Dopo pochi metri,
sulla destra, lungo il muro di cinta di una proprietà privata, si riconoscono
tre filari di blocchi di tufo giallo locale messi in opera con tecnica isodoma,
in alcuni punti frammisti a laterizi e marmi. Un altro significativo tratto di
fortificazioni lo si può scorgere poco più avanti, alla prima curva, al di là
del cancello che immette in una proprietà privata. Allineato al precedente,
anche questo muro è messo in opera con tecnica isodoma.
La facciavista dei blocchi è lavorata con una cornice ribassata liscia; il loro
centro aggettante reca le tracce di lavorazione a gradina. Ben conservati sono
il filare sporgente di fondazione (posto direttamente su uno strato di terreno
vergine con pomici) e almeno tre filari dell'elevato. Di altri due superiori si
intravede solo qualche elemento tra la vegetazione. A ovest sembra che gli
ultimi blocchi in sito siano d'angolo e abbiano due facce a vista. Si potrebbe
allora ipotizzare che qui si aprisse una delle porte della cinta meridionale a
cui forse giungeva la strada che da Miseno e da Puteoli conduceva a Cuma.
Nell'Ottocento una porta era ancora visibile all'altezza della Croce di Cuma,
dove recenti scavi hanno individuato altri resti di fortificazione greca.
Il tipo di tecnica utilizzato e il materiale ceramico rinvenuto (vernice nera
attica e locale) consentono di datare le mura al VI sec. a.C.

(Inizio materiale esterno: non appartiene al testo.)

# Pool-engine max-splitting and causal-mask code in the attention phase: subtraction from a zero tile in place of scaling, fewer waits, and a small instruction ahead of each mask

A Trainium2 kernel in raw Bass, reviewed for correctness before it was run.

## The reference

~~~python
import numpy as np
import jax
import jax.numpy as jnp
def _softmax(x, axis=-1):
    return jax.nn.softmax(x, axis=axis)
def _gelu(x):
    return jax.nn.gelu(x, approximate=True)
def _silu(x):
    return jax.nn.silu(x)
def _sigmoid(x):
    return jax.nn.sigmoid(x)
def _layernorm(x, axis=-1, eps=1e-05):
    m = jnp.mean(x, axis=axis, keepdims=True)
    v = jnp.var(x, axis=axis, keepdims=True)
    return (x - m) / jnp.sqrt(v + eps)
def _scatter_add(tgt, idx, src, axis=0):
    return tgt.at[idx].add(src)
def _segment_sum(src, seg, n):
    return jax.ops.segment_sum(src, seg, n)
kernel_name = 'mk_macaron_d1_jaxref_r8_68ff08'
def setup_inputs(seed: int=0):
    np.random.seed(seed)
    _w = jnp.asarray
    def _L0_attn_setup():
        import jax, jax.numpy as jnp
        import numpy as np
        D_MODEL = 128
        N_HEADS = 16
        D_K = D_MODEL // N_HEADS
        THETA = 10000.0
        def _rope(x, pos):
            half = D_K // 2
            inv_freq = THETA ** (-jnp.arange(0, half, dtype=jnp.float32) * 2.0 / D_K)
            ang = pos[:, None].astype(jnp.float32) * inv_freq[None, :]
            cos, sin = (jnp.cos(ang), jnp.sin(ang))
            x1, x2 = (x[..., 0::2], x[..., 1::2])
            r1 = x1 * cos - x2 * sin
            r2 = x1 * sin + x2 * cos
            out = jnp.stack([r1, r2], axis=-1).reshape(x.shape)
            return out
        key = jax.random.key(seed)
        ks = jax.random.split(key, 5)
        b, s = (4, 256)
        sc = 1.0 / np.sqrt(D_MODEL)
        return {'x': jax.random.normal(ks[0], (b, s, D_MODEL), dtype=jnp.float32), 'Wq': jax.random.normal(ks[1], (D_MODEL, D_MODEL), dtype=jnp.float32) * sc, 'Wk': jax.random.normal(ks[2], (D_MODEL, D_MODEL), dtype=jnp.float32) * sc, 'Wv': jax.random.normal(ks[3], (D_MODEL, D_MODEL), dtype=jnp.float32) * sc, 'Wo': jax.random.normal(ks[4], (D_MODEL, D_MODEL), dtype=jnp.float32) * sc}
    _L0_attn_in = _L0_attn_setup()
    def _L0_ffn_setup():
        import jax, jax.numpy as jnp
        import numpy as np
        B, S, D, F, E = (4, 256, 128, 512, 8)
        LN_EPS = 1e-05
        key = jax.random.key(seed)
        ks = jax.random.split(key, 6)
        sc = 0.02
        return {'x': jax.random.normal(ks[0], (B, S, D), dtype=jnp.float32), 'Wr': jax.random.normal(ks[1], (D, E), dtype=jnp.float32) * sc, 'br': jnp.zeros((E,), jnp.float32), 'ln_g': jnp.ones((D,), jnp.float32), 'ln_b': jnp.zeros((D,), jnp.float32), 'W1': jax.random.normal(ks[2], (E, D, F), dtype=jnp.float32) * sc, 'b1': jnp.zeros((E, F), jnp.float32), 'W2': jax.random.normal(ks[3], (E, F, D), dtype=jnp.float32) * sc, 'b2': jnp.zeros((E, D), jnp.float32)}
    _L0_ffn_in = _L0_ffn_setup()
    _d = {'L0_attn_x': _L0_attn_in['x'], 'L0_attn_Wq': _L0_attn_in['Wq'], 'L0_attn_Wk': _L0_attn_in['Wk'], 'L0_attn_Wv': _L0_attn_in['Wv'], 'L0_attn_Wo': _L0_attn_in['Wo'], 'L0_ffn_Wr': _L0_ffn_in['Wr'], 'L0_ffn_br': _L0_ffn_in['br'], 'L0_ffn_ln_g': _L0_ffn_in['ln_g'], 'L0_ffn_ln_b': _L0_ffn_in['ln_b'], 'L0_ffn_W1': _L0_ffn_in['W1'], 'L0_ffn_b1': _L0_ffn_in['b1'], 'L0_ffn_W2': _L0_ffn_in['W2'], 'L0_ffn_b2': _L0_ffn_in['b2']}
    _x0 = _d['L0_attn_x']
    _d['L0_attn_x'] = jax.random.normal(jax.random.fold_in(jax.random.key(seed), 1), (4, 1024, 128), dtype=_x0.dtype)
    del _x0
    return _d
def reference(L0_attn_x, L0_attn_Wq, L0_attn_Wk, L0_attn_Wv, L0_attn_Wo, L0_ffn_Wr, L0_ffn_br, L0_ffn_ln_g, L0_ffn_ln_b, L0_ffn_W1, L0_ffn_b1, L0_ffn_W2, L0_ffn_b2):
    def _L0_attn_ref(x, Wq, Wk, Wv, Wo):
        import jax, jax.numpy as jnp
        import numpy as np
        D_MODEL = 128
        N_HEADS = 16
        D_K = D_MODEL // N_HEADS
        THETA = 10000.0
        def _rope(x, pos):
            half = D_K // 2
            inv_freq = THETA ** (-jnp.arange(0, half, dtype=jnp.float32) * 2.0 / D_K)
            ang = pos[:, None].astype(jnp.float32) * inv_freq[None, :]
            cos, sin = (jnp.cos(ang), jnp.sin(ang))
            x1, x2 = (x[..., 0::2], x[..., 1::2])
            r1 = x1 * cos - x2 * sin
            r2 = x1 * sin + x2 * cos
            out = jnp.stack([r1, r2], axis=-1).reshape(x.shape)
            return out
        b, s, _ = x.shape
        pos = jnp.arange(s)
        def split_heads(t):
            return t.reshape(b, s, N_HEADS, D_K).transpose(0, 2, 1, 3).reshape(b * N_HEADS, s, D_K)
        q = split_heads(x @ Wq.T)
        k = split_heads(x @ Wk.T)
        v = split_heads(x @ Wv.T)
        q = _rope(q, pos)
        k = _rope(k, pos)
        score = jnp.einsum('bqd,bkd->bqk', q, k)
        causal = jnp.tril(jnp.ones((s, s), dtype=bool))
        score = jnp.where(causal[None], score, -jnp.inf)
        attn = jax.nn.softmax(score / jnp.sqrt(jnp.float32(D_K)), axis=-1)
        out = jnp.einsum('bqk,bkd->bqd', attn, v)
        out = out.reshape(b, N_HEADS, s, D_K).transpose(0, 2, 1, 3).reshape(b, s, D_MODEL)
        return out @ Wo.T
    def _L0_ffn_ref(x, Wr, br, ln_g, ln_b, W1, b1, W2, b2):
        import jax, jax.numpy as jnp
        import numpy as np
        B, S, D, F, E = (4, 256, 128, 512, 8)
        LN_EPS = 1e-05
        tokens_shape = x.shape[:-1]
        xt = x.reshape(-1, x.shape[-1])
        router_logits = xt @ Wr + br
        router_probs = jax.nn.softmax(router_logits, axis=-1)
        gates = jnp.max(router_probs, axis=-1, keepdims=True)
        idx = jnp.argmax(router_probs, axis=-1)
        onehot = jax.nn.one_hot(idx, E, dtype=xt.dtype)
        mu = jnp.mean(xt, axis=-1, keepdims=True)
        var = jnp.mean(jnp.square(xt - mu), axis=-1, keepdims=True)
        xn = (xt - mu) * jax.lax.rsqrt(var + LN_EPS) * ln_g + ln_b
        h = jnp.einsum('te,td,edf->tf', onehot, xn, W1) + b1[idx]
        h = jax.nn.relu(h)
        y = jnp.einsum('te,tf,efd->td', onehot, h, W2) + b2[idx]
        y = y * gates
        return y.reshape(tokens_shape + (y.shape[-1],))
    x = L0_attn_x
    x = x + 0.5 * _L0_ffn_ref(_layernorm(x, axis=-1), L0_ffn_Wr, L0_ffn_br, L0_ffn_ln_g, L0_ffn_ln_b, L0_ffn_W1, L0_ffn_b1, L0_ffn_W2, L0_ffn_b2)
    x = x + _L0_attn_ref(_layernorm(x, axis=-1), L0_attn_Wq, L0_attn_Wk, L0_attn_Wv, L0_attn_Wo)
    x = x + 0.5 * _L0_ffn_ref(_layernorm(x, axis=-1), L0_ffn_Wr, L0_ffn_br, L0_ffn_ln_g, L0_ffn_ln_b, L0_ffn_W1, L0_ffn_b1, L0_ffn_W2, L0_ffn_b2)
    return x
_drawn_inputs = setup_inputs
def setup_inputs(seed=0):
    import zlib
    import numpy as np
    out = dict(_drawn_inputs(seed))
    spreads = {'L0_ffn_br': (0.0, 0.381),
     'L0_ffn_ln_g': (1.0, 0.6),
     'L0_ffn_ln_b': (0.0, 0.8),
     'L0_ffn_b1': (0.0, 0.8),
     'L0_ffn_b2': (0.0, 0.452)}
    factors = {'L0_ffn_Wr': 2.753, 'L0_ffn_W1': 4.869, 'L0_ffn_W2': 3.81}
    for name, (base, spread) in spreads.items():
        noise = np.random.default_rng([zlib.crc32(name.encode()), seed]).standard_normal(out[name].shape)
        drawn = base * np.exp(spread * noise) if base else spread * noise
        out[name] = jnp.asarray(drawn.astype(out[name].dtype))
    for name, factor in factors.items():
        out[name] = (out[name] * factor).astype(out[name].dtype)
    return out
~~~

La realizzazione di una tale opera difensiva ben s'inquadra nel periodo di
maggior vitalità della Cuma arcaica quello della tirannide di Aristodemo: oltre
ad avviare la bonifica della zona paludosa a settentrione, il tiranno avrebbe
anche promosso la realizzazione della cinta muraria della città nell'ambito di
un programma politico volto a ridisegnare l'assetto degli spazi urbani ed extra
urbani.
Di fronte sono i resti di un edificio in opera vittata (I sec a.C.-I d.C.),
forse un'abitazione; sul lato settentrionale di questo sono visibili parziali
rifacimenti, in scapoli di tufo e cubilia. Proseguendo per ca. 200 metri,
si incontra sulla sinistra una angusta stradina. A un primo tratto asfaltato,
segue la pavimentazione a basoli di una via romana (m. 25 ca.), fino a un
piccolo spiazzo. Sulla destra, una strada oggi ingombra e non percorribile,
conduceva all'imbocco della Grotta di Cocceio, che si apre nel fianco di Monte
Grillo.
Sulla sinistra, in fondo a un viale privato, è una masseria moderna che ingloba
una grande cisterna romana in opera reticolata del I sec. d.C., oggi
parzialmente riempita da crolli e materiale di scarico. A pianta rettangolare,
la cisterna è rivestita di cocciopesto e conserva parte della volta a crociera
sostenuta da semipilastri disposti sui lati lunghi.
Superata la curva, si incontra un altro tratto viario romano ad andamento SE-NO
di almeno m. 20, relativo all'asse stradale che, partendo dalla via Vecchia
Licola a nord delle Terme Centrali, collegava la città bassa con l'Arco Felice
e con la grotta di Cocceio. Sulla destra, tra la vegetazione che lo ricopre,
s'intravede parte di un ambiente in opera reticolata.
Tornati sulla Provinciale, si raggiunge, dopo 400 metri, l'Arco Felice.